Though I'd summitted most of the peaks individually at the point I started thinking about this hike, I'd never strung them together in the classic "Presidential Traverse" itinerary. Knowing it was one of the harder hikes in the area, I thought that if anything could help reignite my interest in East Coast hiking, it would be this trail. Looping in my mom and our friend, Donna, I decided to go for it on what turned out to be a banner-weather stretch of three days and two nights in June.

It turns out my intuition was spot-on. The Presidential Traverse begins below tree line, of course, but the trail up Mt. Madison passes through a particularly stunning patch of lush, emerald-green mossy forest that would captivate even the most jaded of hikers. We encountered showy trillium, vibrant mushrooms, and cascading waterfalls in early summer, popping above tree line all too soon, where we stayed for the next three days. The expansive views and lack of crowds on the ridge made me feel like I was truly in the wilderness, a feeling I'd been chasing since returning from Alaska. The key factors in bottling that feeling? Looking out at certain points and not seeing a single manmade structure, constantly-shifting 365-degree panoramas, and a rugged path that made you earn your views were  just what I needed to fall back in love with New Hampshire's wilds.
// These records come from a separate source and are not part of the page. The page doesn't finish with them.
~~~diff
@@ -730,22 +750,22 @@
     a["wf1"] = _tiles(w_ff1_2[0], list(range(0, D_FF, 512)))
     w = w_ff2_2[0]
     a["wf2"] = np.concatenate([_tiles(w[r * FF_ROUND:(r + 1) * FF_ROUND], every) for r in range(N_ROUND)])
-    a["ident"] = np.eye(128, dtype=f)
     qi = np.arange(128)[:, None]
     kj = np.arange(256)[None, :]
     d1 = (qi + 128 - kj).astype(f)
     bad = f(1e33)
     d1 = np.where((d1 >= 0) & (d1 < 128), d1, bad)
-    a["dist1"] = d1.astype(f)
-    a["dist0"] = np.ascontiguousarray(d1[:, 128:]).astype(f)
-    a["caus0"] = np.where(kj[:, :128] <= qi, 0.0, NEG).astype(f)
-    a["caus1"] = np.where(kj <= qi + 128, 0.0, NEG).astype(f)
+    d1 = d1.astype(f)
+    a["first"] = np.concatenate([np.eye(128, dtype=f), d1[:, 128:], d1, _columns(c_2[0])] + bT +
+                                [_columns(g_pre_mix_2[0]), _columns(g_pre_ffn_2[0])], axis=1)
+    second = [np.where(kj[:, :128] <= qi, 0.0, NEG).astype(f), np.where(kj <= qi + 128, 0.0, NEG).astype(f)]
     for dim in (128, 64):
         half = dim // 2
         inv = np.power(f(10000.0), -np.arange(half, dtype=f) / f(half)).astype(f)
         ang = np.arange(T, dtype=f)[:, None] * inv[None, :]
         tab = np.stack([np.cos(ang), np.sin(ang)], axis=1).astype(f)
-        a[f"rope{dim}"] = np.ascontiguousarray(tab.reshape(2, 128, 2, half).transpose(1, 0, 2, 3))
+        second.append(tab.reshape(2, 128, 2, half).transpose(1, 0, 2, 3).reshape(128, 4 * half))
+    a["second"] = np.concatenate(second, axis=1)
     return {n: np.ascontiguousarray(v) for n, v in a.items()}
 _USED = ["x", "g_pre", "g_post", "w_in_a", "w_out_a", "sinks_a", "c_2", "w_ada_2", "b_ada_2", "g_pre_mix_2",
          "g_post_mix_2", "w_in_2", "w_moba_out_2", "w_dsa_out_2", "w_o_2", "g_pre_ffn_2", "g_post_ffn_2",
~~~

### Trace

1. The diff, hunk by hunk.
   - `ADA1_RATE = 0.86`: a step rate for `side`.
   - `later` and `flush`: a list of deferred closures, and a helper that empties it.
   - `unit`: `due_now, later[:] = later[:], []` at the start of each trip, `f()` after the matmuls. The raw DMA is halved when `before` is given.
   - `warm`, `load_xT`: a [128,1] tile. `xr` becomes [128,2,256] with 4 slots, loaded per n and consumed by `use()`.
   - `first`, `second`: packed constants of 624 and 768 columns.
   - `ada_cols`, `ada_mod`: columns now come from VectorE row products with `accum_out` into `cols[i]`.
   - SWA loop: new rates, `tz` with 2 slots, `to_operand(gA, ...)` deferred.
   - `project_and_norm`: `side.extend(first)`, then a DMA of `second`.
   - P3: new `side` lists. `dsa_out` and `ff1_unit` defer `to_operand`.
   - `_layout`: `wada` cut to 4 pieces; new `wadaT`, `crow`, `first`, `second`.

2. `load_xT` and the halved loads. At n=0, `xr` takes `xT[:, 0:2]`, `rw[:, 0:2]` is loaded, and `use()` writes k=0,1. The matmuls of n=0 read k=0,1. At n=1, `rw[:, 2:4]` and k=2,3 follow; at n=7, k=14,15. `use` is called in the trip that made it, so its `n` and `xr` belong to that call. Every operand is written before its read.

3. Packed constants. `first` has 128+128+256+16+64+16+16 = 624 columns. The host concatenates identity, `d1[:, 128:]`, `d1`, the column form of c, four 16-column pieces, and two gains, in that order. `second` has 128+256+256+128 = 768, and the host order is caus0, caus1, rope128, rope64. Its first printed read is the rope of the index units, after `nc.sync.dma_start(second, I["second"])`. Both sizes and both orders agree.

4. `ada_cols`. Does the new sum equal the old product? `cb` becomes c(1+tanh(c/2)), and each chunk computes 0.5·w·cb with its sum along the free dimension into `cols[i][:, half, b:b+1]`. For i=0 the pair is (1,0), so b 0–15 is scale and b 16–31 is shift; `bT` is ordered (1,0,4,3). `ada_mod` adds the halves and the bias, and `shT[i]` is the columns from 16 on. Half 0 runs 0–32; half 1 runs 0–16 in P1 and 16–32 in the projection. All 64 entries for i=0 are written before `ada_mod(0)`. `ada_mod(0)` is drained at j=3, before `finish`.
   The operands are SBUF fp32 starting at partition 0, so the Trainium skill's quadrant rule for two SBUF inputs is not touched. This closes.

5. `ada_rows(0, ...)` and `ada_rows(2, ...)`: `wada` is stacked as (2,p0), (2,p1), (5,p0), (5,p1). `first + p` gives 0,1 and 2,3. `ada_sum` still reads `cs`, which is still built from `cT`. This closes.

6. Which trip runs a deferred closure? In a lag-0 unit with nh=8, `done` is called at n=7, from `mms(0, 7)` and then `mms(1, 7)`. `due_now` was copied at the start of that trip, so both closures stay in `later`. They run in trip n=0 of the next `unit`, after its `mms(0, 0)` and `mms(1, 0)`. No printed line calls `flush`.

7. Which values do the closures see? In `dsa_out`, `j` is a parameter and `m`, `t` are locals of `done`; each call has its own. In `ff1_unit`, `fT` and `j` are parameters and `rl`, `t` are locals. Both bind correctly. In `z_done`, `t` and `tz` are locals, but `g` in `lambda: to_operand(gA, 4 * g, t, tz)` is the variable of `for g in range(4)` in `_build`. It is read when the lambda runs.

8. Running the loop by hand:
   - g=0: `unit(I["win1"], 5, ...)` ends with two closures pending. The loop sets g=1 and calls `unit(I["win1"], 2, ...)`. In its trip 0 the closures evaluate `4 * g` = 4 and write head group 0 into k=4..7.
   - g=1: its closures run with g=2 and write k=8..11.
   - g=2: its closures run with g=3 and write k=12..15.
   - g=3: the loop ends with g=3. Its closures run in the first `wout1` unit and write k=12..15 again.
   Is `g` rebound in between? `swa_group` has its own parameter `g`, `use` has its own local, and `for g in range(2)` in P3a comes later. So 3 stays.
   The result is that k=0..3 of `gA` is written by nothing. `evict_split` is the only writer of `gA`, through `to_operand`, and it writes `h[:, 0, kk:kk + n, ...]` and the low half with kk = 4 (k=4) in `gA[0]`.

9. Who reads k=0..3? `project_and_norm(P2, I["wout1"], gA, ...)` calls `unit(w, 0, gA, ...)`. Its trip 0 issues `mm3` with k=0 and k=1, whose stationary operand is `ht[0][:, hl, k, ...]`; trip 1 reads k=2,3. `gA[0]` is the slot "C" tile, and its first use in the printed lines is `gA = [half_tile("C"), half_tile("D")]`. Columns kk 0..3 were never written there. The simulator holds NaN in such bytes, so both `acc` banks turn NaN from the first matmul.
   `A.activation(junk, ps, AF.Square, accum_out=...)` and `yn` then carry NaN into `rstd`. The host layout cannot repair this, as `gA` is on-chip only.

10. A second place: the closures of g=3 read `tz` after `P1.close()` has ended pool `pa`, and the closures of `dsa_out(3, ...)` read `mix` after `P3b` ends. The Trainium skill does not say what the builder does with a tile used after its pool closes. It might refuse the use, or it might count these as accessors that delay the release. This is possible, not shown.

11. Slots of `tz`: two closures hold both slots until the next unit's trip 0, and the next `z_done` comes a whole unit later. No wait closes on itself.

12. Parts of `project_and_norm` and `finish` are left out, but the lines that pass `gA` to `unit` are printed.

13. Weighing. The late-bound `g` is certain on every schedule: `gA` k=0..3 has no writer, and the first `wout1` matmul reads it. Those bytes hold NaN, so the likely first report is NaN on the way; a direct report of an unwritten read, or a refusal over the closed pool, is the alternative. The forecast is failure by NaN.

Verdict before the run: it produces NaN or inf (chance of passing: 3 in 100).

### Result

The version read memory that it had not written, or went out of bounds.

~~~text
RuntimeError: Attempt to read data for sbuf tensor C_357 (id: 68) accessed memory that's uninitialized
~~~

Plus, we saw a moose.


From that hike on, New Hampshire's quiet beauty re-enchanted me. Although I don't plan on giving up my yearly Alaska trips anytime soon, I'm equally drawn in by New Hampshire's enchanted forests and short - yet sweet - ridgelines. I hike here nearly every week I'm not traveling, and these trails, probably more than any other place I've been, inspire me to try to remember the feeling I get when I'm out there through my pottery.